Read counts were normalized using DESeq2 software80. Transcripts with normalized counts less than 5 were removed and this resulted in a dataset of less than 20,000 transcripts. To capture small set of “principal components” that reflect a large proportion of the variance in the original data, PCA was performed using regularized log-transformed data. The proportion of the variance captured by each of the principal components was determined. Weighted gene co-expression network analysis was conducted to identify modules (or sets) of transcripts that are co-expressed. Comparison of gene expression levels between the different sample groups was also obtained using DESeq2. P values and log2 fold changes were calculated using the Wald test. Genes with an adjusted P value (Padj) of < 0.05 were considered to be DEG. The Kyoto Encyclopedia of Genes and Genomes aka KEGG (Kanehisa Laboratories, Kyoto, Japan) pathway analysis (Pathview Web) was used for pathway-based data integration and visualization59.
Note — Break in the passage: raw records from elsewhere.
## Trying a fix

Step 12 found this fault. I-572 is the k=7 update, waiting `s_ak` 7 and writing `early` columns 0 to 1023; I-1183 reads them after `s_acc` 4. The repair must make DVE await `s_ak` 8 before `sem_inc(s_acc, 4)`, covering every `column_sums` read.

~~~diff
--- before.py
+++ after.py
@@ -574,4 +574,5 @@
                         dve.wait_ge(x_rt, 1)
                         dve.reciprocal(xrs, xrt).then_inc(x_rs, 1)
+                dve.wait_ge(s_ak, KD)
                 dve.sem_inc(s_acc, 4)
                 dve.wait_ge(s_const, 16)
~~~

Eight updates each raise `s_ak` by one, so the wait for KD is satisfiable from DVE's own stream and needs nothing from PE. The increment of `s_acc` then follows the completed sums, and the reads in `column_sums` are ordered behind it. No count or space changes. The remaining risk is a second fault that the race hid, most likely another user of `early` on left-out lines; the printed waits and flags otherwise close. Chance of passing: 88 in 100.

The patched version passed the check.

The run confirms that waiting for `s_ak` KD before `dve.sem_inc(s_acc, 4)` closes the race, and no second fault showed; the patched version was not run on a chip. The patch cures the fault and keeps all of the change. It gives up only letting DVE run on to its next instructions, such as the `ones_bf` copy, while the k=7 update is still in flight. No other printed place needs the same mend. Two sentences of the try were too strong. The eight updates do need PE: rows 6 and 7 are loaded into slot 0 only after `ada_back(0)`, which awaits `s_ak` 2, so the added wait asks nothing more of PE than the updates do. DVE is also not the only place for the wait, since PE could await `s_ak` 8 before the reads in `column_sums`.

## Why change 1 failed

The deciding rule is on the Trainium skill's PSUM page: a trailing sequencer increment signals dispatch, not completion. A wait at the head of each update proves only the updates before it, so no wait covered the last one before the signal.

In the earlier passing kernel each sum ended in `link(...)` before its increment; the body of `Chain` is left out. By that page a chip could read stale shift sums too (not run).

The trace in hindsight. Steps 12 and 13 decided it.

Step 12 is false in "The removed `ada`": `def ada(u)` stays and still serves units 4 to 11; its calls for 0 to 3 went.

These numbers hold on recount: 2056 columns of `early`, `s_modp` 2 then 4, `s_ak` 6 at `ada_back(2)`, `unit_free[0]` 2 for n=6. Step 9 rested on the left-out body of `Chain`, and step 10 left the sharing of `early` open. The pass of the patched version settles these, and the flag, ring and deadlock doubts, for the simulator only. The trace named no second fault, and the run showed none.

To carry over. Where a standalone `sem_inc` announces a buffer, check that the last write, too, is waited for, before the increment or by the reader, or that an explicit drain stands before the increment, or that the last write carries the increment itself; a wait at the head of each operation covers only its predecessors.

Quantitative real-time PCR.

Eyes were removed, then retinas were dissected and frozen in liquid nitrogen. RNA was extracted following the RNeasy Mini Kit (Qiagen, Cat# 74004). Sample RNA concentrations and purity were measured using the Thermo Scientific NanoDrop 8000 UV-Vis Spectrophotometer. To validate the expression patterns revealed by RNAseq, the expression of a selected set of genes was measured using quantitative RT- PCR. For reverse transcription, RNA (800 ng) was converted to cDNA using Advantage® RT-for-PCR Kit (Takara, Cat# 639506) protocol. Expression of selected DEGs was determined using qRT-PCR. Master mix of primers specific to DEGs were obtained from Integrated DNA Technologies. Gapdh-specific primers were used to account for variations in baseline RNA levels between samples. RT-qPCR was performed using TaqMan Fast Advanced Master Mix (Applied Biosystems, Vilnius, Lithuania, Cat# 4444554). Gene expression was calculated using the 2−ΔΔCT method.

Statistical analysis

Data were presented as the mean ± SEM. Groups were compared using an unpaired two-tailed student’s t-test. For multiple group analyses, statistical significance was determined using either the Mann–Whitney U test, one-way ANOVA, or ANOVA of repeated measures followed by Tukey’s honest significant difference test as indicated in each figure legend. The GraphPad Prism 5.0 (GraphPad Software, Inc., La Jolla, CA, USA) was used.